Installation and simple use of Python requests

Contact Us

The content source of this page is from Internet, which doesn't represent Alibaba Cloud's opinion; products and services mentioned on that page don't have any relationship with Alibaba Cloud. If the content of the page makes you feel confusing, please write us an email, we will handle the problem within 5 days after receiving your email.

If you find any instances of plagiarism from the community, please send an email to: info-contact@alibabacloud.com and provide relevant evidence. A staff member will contact you within 5 working days.

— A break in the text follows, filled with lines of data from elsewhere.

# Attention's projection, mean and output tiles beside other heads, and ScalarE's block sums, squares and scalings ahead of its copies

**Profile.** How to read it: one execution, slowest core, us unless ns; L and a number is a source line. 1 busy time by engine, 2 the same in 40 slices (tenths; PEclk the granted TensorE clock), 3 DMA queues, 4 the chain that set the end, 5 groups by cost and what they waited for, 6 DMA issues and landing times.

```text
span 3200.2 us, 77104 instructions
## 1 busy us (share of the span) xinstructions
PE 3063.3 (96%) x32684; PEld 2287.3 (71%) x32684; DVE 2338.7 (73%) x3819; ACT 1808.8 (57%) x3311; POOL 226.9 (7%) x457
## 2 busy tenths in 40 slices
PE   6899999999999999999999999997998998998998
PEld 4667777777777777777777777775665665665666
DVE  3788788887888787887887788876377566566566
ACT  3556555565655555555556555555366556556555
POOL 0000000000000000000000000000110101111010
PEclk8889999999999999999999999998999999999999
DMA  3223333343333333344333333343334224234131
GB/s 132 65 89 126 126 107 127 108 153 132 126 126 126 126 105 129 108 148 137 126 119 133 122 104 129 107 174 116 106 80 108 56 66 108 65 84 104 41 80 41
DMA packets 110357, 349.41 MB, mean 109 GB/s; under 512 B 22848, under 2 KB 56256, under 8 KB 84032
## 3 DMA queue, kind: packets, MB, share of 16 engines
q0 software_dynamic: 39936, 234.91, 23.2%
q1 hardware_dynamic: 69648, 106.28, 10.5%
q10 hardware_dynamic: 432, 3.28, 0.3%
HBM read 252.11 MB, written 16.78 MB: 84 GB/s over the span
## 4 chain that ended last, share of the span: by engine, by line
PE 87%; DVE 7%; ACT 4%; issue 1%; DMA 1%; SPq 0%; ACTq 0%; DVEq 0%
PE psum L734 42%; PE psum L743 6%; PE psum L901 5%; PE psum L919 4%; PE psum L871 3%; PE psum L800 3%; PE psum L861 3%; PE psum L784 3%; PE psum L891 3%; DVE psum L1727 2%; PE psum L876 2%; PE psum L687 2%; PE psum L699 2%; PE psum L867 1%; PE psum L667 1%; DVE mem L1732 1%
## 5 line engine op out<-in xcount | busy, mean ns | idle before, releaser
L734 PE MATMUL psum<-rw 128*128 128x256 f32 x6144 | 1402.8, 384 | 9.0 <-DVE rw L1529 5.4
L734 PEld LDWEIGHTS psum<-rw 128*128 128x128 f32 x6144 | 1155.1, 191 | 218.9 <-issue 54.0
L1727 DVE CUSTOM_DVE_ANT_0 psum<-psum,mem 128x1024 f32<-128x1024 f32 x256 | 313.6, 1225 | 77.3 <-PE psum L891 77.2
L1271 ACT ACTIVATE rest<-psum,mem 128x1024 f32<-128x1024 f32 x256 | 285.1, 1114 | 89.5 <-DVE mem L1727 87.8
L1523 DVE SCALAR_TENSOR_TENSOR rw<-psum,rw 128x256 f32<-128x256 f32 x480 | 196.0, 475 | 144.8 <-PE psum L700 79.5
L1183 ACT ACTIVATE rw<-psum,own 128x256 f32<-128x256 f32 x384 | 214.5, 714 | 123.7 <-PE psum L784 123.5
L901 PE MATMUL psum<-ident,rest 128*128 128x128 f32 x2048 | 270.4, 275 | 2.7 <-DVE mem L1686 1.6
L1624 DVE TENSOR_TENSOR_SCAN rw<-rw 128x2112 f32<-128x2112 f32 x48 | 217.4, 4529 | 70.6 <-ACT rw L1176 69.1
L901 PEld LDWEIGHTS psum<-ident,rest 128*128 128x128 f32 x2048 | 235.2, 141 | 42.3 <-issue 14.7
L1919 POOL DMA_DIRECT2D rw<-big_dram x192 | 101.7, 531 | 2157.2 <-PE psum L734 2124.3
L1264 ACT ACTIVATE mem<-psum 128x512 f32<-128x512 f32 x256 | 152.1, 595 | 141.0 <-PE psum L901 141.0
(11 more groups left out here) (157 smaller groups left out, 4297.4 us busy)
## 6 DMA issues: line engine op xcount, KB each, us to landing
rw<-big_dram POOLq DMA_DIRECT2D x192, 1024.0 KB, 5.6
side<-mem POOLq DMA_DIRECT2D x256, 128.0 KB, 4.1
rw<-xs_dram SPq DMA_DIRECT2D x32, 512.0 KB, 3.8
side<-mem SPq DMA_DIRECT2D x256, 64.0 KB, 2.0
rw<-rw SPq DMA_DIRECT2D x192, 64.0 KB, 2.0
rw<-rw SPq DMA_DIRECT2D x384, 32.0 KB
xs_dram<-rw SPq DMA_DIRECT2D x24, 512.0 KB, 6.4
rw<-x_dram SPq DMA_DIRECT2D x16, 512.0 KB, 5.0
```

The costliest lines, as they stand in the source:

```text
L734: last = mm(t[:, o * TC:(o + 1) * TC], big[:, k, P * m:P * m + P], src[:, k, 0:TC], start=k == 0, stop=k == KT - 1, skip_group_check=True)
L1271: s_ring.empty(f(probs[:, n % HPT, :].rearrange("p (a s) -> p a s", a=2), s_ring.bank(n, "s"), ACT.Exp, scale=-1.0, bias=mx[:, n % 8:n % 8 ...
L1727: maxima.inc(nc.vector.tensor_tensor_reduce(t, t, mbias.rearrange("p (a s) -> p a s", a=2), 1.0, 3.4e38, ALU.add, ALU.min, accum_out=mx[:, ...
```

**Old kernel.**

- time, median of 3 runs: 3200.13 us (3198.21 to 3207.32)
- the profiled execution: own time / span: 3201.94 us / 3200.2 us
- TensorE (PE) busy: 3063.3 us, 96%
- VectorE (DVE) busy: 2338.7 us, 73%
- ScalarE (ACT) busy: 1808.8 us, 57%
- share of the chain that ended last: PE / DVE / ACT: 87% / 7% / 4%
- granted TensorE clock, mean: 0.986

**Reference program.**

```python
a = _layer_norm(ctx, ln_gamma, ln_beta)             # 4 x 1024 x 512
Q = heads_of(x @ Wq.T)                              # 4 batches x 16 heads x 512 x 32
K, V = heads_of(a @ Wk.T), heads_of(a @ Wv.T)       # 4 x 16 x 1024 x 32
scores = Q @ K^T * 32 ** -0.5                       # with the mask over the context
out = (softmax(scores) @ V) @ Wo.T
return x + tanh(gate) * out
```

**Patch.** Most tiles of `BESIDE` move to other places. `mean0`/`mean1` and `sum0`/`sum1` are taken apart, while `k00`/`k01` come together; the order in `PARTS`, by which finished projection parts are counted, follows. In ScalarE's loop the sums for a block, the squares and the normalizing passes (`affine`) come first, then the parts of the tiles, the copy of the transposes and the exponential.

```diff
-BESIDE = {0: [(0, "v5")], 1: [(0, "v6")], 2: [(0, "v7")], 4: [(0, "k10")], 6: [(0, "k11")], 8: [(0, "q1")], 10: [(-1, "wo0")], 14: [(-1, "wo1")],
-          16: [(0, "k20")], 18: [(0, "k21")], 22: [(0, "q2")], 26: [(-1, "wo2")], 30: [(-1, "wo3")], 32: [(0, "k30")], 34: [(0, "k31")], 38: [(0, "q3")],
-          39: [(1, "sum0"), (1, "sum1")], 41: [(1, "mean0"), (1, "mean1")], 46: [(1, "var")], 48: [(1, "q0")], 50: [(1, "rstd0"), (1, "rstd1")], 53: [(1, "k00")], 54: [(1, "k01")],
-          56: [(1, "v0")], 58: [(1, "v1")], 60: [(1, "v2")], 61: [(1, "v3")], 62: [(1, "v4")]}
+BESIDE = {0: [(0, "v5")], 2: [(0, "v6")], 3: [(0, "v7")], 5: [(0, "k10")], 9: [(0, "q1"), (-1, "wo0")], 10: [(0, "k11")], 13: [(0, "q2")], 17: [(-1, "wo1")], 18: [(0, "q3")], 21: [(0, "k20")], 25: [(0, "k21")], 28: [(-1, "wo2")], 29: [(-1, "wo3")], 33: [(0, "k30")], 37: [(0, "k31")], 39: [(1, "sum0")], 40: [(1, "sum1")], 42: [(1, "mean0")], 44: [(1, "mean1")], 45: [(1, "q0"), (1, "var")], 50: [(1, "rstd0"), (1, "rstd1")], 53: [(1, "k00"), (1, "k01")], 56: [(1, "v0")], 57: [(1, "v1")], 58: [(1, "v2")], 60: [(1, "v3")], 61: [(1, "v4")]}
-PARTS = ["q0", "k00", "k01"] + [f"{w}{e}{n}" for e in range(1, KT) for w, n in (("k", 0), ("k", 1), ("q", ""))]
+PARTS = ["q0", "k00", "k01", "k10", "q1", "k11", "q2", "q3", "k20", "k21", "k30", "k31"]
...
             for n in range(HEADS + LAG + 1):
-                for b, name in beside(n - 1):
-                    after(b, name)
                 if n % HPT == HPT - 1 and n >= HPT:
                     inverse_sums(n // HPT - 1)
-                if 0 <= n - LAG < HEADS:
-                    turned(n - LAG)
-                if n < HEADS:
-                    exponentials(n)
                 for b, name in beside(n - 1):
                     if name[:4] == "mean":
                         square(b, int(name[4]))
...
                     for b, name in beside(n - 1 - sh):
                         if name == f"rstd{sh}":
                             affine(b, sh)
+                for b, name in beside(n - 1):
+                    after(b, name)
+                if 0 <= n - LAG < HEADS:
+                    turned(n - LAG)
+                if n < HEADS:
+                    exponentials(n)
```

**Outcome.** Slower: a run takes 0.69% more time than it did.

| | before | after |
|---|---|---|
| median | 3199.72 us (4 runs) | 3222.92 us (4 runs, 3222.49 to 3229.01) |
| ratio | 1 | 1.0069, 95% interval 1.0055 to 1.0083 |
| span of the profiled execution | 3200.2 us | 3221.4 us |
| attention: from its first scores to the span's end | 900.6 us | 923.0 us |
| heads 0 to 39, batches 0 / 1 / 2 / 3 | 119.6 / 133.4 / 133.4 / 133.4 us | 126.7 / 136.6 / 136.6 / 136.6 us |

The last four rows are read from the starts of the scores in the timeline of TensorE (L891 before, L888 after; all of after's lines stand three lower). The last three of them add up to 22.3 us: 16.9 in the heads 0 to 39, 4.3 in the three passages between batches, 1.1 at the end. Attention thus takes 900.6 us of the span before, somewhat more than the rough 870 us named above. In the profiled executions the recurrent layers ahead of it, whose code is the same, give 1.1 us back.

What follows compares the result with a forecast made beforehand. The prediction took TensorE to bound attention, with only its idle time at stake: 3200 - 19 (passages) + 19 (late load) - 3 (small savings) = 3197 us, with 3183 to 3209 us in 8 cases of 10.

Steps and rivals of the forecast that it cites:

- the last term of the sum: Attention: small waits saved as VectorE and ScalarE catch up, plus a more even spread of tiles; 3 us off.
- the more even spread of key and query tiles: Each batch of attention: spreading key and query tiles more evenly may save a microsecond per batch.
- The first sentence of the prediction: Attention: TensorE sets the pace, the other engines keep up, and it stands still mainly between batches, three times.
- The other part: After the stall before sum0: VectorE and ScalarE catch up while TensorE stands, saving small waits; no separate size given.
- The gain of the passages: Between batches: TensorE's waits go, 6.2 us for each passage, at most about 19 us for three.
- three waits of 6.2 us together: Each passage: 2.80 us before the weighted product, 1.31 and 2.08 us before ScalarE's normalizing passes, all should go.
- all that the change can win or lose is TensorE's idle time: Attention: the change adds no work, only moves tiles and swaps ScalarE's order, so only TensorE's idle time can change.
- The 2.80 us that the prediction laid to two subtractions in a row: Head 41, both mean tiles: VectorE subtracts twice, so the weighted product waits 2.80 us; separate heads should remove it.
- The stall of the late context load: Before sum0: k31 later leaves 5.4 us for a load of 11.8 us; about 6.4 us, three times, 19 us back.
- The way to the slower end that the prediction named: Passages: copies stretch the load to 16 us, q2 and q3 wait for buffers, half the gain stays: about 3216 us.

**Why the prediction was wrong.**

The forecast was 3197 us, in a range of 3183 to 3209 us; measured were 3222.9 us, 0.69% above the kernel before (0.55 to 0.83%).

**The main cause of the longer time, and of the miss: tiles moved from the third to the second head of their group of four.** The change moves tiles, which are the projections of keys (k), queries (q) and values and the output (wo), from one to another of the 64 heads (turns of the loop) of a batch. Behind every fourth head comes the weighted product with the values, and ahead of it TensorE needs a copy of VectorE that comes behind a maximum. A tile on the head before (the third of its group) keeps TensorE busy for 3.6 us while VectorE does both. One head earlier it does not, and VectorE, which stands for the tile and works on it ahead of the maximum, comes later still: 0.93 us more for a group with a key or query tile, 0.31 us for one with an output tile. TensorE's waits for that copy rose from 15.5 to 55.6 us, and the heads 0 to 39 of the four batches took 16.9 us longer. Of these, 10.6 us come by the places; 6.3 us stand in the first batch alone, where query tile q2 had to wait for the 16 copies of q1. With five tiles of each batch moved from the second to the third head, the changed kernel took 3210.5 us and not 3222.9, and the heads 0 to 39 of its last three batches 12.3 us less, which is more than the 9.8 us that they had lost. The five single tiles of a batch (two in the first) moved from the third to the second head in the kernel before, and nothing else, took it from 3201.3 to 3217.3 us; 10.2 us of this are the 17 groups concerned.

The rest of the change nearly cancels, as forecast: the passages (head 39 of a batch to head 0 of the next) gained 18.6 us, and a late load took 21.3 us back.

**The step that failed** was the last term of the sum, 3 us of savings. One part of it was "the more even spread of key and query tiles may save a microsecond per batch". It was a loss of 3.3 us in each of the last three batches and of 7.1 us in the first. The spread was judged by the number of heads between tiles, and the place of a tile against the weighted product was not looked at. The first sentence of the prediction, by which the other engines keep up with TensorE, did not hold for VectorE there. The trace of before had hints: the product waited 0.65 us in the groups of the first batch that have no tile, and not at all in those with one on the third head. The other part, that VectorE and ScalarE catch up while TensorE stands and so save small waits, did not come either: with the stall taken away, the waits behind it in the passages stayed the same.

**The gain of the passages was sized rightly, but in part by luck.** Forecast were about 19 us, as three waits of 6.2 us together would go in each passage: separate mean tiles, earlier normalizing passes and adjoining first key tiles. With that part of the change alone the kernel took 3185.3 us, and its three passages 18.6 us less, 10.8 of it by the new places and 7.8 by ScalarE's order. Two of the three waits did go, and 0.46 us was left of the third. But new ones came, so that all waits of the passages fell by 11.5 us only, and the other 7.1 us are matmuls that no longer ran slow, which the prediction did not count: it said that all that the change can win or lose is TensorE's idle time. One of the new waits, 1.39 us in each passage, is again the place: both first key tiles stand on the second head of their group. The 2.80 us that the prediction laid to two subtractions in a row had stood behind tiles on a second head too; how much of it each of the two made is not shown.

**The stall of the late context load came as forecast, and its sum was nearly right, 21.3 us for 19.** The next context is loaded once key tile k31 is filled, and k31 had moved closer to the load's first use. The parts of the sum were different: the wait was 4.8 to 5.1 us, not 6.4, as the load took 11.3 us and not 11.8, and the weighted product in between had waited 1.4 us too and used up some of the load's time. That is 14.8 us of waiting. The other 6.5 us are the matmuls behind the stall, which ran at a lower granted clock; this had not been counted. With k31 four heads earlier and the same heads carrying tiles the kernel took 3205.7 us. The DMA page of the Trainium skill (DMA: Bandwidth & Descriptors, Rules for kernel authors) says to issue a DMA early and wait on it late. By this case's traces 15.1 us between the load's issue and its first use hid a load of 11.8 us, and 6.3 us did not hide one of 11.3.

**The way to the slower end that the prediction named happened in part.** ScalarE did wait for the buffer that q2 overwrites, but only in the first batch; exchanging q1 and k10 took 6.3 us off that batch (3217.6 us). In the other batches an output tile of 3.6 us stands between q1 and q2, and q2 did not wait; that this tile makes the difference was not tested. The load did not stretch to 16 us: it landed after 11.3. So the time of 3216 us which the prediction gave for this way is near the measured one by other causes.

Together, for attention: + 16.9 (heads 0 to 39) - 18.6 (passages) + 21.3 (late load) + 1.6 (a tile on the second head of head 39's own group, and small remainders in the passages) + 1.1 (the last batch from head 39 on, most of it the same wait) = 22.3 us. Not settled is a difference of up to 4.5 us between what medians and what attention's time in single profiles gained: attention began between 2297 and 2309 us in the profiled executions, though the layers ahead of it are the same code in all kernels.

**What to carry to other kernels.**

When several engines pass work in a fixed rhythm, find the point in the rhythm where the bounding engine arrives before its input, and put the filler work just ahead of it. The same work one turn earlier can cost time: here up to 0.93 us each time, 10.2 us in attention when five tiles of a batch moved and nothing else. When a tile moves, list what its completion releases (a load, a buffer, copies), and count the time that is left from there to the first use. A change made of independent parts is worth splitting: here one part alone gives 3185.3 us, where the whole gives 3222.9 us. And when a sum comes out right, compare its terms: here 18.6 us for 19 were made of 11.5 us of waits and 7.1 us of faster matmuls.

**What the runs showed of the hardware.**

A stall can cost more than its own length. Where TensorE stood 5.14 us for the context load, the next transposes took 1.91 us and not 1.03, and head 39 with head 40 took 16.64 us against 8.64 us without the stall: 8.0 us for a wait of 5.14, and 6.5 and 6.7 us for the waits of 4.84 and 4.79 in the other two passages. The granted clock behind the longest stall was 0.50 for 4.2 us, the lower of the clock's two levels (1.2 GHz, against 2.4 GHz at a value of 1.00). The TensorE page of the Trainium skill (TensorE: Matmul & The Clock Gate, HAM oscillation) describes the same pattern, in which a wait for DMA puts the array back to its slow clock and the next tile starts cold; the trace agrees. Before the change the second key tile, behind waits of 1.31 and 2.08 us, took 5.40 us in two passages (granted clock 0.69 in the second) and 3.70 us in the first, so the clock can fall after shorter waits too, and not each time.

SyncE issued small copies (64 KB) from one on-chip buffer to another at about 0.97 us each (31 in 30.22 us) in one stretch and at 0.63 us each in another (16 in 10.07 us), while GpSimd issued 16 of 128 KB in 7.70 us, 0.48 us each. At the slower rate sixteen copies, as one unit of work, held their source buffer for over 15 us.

A Free Trial That Lets You Build Big!

Start building with 50+ products and up to 12 months usage for Elastic Compute Service

  • Sales Support

    1 on 1 presale consultation

  • After-Sales Support

    24/7 Technical Support 6 Free Tickets per Quarter Faster Response

  • Alibaba Cloud offers highly flexible support services tailored to meet your exact needs.